Архимед не только перевернул соотношение сил при помощи посредника, составного блока, но также перевернул политические отношения, предложив царю реальный механизм, который делает одного человека физически сильнее, чем целое множество людей. До того времени правитель репрезентировал массу, официальным представителем которой он был, однако сам он при этом сильнее не становился. Архимед создал для Левиафана другой принцип композиции, трансформируя отношения политической репрезентации в отношение механической пропорции. Если в распоряжении правителя нет геометрии и статики, он должен считаться с теми социальными силами, которые бесконечно его превосходят. Но если к игре политических сил вы добавите техническое приспособление в виде рычага, то сможете стать сильнее, чем множество, вы сможете нападать и защищаться. Не удивительно, что Гиерон «был поражен, осознав все могущество этого искусства [техники]». До сих пор ему не приходило в голову строить политическую власть при помощи составного блока (Latour, 1990а).
Но урок Плутарха еще более глубок. К этому первому моменту, состоящему в том, что благодаря пропорциональному отношению между малым и большим, между уменьшенной моделью и использованием естественного размера Архимед делает силу (физическую) соизмеримой с силой (политической), добавляется второй, еще более важный:
Математическое доказательство остается несоизмеримым с низким ручным трудом, с вульгарной политикой, простым использованием. Архимед — божествен, власть математики — сверхъестественна. Все следы, сочетания, соединения, альянсы уничтожаются. Даже тексты должны исчезнуть, не оставив следа. Первый момент породил неизвестного гибрида, благодаря которому тот, кто был слабее, стал сильнее за счет союза, установленного им между формами политики и законами пропорции. Второй момент очищает и делает несоизмеримыми политику и науку, империю людей и эмпиреи математики (Serres, 1989b). Архимедову точку опоры надо искать не в первом моменте, а в соединении двух: как делать политику при помощи новых средств, которые внезапно становятся с ней соизмеримыми, притом, что отрицается любая связь между абсолютно несоизмеримыми видами деятельности?

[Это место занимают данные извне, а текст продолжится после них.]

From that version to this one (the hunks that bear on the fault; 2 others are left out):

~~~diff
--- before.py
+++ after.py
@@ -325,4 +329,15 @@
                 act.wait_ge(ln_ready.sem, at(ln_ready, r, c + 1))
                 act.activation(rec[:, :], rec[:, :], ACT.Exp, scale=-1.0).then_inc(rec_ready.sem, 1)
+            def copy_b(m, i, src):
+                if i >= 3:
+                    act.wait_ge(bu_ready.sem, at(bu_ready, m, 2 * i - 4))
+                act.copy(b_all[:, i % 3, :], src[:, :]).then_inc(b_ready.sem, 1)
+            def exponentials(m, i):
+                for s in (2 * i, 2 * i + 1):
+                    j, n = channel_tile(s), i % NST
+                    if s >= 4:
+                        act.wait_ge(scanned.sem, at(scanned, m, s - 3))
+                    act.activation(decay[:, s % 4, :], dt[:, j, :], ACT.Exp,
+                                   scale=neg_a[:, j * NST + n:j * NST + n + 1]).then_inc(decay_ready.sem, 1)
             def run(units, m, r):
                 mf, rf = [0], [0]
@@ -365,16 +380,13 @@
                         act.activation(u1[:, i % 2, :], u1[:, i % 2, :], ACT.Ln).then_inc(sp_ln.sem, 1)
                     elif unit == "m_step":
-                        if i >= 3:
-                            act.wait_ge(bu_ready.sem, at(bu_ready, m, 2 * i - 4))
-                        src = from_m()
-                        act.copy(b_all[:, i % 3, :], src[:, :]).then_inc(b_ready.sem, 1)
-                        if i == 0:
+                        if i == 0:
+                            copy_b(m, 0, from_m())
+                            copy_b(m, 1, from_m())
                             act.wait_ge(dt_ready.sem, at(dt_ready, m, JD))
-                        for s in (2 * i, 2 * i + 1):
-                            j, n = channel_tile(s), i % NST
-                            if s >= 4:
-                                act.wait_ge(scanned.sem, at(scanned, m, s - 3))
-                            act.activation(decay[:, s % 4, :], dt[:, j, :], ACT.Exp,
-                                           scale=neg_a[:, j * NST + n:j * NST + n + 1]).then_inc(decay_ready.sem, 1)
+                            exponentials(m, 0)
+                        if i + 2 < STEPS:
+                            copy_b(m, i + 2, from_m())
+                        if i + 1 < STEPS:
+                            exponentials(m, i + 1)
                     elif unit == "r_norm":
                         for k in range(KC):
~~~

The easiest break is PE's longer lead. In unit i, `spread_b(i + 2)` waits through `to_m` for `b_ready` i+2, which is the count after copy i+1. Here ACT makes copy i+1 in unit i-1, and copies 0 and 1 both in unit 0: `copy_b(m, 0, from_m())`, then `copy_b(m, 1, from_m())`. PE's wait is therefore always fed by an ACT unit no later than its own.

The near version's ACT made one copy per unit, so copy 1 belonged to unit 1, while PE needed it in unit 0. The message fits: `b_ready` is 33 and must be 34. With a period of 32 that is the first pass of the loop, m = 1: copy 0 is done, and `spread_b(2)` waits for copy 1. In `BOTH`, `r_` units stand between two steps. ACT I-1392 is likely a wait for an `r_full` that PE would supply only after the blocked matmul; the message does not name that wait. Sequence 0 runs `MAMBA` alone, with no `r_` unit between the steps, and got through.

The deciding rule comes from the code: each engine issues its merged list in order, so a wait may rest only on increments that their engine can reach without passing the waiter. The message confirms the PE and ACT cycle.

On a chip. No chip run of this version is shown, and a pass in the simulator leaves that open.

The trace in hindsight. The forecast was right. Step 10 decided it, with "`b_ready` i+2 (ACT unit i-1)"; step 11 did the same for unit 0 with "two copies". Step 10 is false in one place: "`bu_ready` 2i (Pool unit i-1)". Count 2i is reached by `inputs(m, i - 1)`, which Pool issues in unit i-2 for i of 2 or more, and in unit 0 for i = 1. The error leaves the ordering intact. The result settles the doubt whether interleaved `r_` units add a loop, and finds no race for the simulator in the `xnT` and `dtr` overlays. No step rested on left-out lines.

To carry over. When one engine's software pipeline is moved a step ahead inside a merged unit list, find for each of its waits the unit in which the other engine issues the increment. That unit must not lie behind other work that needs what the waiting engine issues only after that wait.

Итог положителен вдвойне: Гиерон защищает Сиракузы при помощи машин благодаря тому, что стали известны способы расчета их размеров, и соответственно возрастает коллектив, хотя исток этого изменения масштаба, этой соизмеримости исчезает навсегда, оставляя эмпиреи наук в качестве ресурса свежих сил, всегда доступных и никогда не видимых воочию. Да, наука — это действительно политика, осуществляемая при помощи других средств, — средств, которые являются мощными только потому, что остаются радикально другими.